2004年08月04日(水) 00時00分
接種ミス報告を放置 県、2カ月間(朝日新聞・)
日本脳炎ワクチン 有効期限が切れた日本脳炎ワクチンが販売され、子どもら2人の予防接種に使われていたにもかかわらず、報告を受けた福岡県が調査しないまま2カ月間放置していたことが分かった。福岡市内の医薬品卸会社の在庫管理ミスが原因で、取材を受けた同県薬務課は3日、薬事法違反(基準外の医薬品の販売禁止)の疑いもあるとみて、卸会社への立ち入り調査を始めた。
このワクチンの有効期限は国の規定で1年。卸会社によると、有効期限を17日間過ぎた2人分のワクチンを5月25日、福岡市内の小児科医院に納めた。2日後の伝票整理で気付いて医院に連絡したが、26日にすでに使われていた。
このため卸会社は「安全上の問題は考えにくいが、副作用などの経過観察をしてほしい」と医院に依頼。子ども1人は接種後も医院を訪れているが、健康上の問題は生じていないという説明を受けているという。
また、卸会社は6月2日、ワクチン名や出荷日を個条書きにした報告書を県薬務課に提出。その際に「医院から健康被害は聞いていない」と説明した。

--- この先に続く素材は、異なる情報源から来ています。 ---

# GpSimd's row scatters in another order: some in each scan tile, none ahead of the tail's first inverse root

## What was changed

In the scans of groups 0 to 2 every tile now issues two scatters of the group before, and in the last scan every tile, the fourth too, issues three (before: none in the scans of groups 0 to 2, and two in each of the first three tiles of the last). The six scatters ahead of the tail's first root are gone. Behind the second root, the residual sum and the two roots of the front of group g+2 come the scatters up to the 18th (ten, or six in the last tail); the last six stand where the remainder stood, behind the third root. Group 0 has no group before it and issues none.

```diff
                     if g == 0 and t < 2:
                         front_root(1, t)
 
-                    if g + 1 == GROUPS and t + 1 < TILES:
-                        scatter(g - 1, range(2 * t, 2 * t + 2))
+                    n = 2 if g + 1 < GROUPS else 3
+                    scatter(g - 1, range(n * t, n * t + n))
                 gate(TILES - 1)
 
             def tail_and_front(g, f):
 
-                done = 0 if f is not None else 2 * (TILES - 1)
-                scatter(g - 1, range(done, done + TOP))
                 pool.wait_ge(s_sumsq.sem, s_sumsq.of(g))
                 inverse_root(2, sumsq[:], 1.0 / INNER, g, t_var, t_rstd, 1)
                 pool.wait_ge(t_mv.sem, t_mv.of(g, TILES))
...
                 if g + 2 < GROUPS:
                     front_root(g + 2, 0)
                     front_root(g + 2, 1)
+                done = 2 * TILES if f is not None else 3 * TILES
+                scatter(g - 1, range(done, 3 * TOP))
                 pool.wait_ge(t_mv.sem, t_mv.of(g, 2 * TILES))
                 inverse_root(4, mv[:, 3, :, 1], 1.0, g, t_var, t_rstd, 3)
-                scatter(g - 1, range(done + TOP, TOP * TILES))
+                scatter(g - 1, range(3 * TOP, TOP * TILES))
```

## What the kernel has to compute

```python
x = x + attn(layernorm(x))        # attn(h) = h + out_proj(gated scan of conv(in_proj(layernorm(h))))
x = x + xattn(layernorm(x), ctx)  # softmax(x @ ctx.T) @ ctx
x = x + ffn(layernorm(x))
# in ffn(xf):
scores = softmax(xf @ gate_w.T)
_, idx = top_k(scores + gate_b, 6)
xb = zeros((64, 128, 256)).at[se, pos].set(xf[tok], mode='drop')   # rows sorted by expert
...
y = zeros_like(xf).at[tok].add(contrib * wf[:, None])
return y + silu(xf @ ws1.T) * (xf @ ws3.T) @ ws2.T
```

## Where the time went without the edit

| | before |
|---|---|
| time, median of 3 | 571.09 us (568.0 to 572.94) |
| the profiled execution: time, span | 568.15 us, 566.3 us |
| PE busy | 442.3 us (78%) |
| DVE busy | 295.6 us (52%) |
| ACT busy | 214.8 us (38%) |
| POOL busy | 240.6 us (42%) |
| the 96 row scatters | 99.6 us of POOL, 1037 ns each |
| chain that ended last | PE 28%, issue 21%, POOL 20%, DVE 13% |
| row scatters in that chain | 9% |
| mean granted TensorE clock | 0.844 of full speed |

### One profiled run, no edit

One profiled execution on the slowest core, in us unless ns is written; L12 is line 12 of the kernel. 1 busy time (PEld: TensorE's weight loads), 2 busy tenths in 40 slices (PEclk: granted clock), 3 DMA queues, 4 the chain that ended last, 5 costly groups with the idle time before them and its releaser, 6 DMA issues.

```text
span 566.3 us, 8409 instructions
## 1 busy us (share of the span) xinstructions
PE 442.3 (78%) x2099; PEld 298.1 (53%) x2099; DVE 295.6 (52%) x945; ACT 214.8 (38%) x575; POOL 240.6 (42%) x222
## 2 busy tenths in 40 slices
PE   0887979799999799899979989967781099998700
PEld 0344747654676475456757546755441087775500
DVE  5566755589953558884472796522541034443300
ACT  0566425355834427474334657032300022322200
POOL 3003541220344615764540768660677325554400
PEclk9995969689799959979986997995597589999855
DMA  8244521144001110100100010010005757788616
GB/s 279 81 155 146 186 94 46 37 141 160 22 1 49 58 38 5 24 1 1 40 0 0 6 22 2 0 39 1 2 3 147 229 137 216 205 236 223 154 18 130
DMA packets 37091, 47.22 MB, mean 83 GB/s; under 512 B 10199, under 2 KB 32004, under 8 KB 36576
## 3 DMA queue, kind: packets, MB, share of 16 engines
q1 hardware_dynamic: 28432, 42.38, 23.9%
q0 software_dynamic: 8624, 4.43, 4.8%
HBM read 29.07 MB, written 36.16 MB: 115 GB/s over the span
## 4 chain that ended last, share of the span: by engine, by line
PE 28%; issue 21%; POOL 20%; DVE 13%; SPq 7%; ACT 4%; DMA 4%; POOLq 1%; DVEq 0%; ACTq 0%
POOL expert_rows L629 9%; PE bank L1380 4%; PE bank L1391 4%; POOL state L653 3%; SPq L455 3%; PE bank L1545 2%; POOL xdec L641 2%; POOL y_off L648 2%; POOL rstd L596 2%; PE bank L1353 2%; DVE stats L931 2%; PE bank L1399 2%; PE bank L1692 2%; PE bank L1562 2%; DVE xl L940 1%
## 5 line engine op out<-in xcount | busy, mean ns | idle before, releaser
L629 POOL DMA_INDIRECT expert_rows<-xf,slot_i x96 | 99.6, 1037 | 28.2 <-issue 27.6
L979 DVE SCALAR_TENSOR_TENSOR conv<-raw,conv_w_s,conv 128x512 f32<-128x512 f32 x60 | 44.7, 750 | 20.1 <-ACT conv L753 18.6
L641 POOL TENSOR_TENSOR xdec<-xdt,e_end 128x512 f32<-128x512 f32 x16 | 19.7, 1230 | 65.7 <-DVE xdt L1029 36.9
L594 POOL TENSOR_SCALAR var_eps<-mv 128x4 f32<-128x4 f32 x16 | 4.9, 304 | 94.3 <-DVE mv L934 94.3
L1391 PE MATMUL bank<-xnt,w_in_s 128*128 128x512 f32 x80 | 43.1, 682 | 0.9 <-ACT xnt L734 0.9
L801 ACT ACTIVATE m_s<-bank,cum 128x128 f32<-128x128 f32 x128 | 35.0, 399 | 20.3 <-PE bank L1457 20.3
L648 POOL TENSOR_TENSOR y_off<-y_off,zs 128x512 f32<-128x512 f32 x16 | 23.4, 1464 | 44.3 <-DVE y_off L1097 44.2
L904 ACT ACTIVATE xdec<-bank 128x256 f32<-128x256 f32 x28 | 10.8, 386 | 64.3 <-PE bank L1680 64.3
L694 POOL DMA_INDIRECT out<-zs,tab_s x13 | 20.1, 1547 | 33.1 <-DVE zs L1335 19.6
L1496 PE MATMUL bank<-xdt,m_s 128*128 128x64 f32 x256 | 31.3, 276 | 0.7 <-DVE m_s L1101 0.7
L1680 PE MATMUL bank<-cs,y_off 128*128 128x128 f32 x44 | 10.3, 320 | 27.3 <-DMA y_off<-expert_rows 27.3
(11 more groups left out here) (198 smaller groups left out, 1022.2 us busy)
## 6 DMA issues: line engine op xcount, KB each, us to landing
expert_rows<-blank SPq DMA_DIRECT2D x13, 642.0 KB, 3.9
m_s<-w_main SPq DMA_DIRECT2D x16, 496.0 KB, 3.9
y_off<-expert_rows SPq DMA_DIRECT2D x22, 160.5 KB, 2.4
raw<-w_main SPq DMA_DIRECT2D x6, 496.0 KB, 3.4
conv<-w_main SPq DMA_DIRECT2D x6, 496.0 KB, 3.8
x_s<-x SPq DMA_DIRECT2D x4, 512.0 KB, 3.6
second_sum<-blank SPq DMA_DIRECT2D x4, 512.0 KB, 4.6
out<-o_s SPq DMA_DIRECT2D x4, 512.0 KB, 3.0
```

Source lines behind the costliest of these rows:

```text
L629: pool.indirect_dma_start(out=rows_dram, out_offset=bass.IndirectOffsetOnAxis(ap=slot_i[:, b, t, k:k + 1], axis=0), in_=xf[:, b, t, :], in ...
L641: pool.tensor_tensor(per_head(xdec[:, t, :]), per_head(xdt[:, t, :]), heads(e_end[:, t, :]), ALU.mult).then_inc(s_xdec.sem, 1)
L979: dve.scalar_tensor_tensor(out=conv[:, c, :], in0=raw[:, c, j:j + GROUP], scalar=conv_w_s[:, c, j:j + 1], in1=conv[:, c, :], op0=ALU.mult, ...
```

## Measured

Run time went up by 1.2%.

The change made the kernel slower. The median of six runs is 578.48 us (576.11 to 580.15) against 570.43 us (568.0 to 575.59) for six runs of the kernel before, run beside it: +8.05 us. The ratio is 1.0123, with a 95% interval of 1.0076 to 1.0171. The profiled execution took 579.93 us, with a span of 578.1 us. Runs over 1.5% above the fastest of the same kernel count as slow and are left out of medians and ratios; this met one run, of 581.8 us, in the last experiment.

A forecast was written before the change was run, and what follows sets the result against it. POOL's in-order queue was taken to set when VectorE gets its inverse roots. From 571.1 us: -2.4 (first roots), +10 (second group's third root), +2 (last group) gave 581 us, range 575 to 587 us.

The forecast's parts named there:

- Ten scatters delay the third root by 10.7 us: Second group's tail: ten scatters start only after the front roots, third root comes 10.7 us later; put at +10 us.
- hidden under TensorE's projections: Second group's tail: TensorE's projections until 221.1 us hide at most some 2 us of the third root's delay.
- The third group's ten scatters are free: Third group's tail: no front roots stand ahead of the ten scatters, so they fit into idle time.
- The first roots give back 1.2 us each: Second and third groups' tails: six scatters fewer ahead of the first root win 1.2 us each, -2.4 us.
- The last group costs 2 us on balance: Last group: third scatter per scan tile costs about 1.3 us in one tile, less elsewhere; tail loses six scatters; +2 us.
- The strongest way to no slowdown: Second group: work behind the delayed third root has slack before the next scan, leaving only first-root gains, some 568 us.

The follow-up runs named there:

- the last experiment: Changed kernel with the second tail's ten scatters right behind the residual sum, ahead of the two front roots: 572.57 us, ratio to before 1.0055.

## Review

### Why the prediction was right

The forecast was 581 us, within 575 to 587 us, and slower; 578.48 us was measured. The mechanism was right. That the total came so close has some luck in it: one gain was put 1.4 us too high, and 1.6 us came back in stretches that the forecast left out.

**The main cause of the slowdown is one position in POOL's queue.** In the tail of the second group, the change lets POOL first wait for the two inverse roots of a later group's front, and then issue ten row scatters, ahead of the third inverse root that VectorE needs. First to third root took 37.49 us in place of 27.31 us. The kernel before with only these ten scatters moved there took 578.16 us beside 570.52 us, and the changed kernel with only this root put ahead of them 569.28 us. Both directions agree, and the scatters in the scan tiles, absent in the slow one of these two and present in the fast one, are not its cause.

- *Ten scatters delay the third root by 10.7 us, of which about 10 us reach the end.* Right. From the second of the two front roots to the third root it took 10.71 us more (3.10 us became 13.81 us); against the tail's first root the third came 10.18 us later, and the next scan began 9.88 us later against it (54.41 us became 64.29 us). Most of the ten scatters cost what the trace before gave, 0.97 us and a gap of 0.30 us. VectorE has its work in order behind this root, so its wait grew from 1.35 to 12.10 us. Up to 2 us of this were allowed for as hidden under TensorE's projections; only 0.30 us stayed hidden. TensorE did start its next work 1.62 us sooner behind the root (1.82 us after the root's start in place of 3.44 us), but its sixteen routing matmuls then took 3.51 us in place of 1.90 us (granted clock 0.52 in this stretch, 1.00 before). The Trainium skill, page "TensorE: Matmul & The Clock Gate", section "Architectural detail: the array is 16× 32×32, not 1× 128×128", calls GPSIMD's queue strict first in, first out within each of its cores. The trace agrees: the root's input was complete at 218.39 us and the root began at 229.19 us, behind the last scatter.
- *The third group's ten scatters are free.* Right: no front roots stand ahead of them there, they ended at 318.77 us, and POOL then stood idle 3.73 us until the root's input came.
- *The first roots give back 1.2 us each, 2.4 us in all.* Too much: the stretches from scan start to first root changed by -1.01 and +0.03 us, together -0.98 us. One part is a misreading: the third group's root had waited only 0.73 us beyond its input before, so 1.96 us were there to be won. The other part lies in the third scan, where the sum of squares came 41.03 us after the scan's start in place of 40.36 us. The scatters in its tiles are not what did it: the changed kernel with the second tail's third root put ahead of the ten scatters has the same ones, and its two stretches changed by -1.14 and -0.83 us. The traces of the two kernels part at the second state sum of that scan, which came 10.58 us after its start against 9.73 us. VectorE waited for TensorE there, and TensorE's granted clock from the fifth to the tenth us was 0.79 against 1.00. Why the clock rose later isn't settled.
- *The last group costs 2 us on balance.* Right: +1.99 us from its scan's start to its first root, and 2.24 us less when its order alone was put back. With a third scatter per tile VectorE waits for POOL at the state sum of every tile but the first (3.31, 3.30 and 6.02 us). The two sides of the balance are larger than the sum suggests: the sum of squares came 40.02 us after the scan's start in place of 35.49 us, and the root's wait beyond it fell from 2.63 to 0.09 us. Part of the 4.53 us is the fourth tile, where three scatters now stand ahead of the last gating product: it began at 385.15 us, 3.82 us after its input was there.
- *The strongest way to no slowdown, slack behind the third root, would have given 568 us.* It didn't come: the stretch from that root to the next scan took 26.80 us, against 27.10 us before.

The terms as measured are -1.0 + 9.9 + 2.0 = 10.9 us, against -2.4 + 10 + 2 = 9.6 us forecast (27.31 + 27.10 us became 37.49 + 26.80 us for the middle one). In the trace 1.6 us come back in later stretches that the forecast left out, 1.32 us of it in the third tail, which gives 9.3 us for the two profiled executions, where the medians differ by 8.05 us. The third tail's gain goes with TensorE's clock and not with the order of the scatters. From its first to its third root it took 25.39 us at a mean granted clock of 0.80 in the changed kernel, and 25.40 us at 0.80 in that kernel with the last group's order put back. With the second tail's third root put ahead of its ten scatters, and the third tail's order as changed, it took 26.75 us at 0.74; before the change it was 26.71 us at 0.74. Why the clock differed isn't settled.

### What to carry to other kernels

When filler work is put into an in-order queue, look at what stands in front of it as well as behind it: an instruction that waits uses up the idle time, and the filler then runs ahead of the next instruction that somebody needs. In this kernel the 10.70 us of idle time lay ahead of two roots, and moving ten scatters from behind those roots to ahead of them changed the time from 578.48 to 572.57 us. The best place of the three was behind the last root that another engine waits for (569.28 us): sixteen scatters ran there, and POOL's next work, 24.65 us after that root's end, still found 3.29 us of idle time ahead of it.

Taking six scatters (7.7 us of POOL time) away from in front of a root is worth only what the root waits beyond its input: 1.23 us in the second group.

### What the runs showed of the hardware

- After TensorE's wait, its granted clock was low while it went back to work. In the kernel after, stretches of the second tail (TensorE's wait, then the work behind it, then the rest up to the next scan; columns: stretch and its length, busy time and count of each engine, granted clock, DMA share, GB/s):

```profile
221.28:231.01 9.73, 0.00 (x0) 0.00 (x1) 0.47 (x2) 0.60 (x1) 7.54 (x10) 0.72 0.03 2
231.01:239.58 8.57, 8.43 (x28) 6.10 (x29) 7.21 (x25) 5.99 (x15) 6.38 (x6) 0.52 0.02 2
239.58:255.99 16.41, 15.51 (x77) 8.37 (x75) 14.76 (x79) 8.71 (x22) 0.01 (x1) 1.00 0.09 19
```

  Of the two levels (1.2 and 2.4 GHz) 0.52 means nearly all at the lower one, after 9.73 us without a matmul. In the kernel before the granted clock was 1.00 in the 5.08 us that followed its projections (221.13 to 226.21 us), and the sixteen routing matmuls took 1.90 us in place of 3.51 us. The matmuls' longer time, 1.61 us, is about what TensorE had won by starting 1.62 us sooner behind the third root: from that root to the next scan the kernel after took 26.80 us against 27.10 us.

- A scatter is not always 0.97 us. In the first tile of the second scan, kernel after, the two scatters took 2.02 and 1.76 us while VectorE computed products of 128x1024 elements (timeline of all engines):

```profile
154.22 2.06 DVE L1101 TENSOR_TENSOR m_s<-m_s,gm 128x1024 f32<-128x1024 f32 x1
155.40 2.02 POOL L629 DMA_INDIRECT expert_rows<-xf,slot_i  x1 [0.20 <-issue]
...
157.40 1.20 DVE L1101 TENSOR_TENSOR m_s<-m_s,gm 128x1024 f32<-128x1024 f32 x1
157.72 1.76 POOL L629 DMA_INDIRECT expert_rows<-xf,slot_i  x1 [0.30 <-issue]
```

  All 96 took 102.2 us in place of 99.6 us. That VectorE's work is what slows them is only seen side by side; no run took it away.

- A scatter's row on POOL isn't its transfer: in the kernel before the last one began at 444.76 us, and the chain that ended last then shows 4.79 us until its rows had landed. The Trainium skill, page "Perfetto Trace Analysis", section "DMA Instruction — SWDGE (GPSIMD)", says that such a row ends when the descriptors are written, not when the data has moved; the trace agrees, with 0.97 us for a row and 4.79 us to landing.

同課は、接種を受けた2人の身元や健康状態を確認しないまま、「健康被害はない」と判断。卸会社や医院に対し、ワクチンの管理体制や接種状況を聞き取るなどの調査もしなかった。藤野恒夫県薬務課長は「被害はないと信じて現地調査をしなかった。今後、医院にも立ち入り調査をして2人の健康状態を把握し、卸会社への処分を検討したい」としている。
県の対応について、厚生労働省監視指導・麻薬対策課は「直ちに現地調査をするべきだ。業者がうそをつく可能性は否定できないのに、報告をうのみにしたのは問題だ」と指摘している。